Telus issuing bill credits following days-long email outage

Telus issuing bill credits following days-long email outage
CBC
Telus has apologized for the failure of telus.net email addresses in B.C. and Alberta.

Telus’ chief customer officer said the company will be providing bill credits to all active telus.net customers who have been affected by the days-long email outage.

Chief Customer Officer Tony Geheran said Telus will be contacting residential and small business customers directly with details of their bill credits within the next 48 hours. Restored customers will see the email in their TELUS.net inbox and customers without full functionality will receive an email in their TELUS webmail account. Customers will also be contacted by SMS when possible.

Telus did not disclose how much the credits would be.

“We let our customers down, and this is not the level of service they expect or deserve from us. Our commitment to putting our customers first means we must do everything in our power to regain their trust, and this is an important step in doing so,” Geheran said in a statement. “Our top priorities remain to fully resolve the disruption for those restricted to webmail, make this right for affected customers, and ensure this never happens again.”

Telus has said the outage happened when the company’s data storage cloud service provider, Dell EMC, was repairing failed equipment last Thursday morning and accidentally took telus.net offline. The outage affected customers in B.C. and Alberta. While some customers were able to access their email on Saturday, the service was on and off for other customers.

Technicians are still working to restore email to the remaining users who are still affected by the outage. The company said data is being moved to “new, stble email servers.”

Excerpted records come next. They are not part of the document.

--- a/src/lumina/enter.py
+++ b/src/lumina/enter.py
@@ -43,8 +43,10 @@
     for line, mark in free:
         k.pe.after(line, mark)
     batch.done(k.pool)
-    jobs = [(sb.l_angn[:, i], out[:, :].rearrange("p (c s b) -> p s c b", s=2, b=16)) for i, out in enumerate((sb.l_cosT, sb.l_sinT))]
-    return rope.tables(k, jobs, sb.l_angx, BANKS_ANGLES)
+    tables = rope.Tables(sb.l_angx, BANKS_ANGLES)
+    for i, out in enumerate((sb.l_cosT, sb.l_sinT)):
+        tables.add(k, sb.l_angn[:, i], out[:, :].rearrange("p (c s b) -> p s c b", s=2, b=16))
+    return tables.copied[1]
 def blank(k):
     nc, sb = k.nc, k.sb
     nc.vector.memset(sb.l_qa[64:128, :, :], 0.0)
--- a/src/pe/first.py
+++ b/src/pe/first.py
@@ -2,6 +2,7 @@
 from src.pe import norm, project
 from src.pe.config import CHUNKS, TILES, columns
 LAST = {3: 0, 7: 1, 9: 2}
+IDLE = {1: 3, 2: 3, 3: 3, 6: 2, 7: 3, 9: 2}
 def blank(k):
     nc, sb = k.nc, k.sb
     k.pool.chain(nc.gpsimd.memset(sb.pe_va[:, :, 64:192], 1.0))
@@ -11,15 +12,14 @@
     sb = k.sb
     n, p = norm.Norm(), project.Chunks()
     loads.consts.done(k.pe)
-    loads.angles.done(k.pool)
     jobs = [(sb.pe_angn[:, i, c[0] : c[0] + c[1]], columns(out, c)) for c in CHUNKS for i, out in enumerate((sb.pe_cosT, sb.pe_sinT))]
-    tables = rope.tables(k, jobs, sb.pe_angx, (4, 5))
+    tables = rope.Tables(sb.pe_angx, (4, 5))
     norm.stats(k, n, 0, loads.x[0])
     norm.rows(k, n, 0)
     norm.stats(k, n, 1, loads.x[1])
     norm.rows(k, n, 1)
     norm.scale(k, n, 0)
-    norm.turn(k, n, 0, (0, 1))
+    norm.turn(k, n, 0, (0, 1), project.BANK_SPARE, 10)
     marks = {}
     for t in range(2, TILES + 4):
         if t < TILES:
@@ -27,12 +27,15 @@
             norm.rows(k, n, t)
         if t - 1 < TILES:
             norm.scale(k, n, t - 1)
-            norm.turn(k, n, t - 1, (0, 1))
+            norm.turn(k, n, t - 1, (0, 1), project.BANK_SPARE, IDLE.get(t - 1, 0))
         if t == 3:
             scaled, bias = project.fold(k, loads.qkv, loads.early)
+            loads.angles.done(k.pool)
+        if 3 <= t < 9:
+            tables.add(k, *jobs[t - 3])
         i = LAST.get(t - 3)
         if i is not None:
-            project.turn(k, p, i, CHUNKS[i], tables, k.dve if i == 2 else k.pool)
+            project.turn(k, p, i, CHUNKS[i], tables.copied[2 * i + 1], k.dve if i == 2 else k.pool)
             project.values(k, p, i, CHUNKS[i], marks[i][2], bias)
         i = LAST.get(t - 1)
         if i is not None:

“We recognize the importance of the personal data, contacts, and email contained on those accounts, and want our customers to know this will take time, but in the interim, these customers can use webmail access through a browser to send and receive new emails and set up email forwarding,” a release from Telus read

“We continue to be incredibly sorry for this disruption and the significant inconvenience our customers have endured, and are committed to taking steps to make this right for our customers.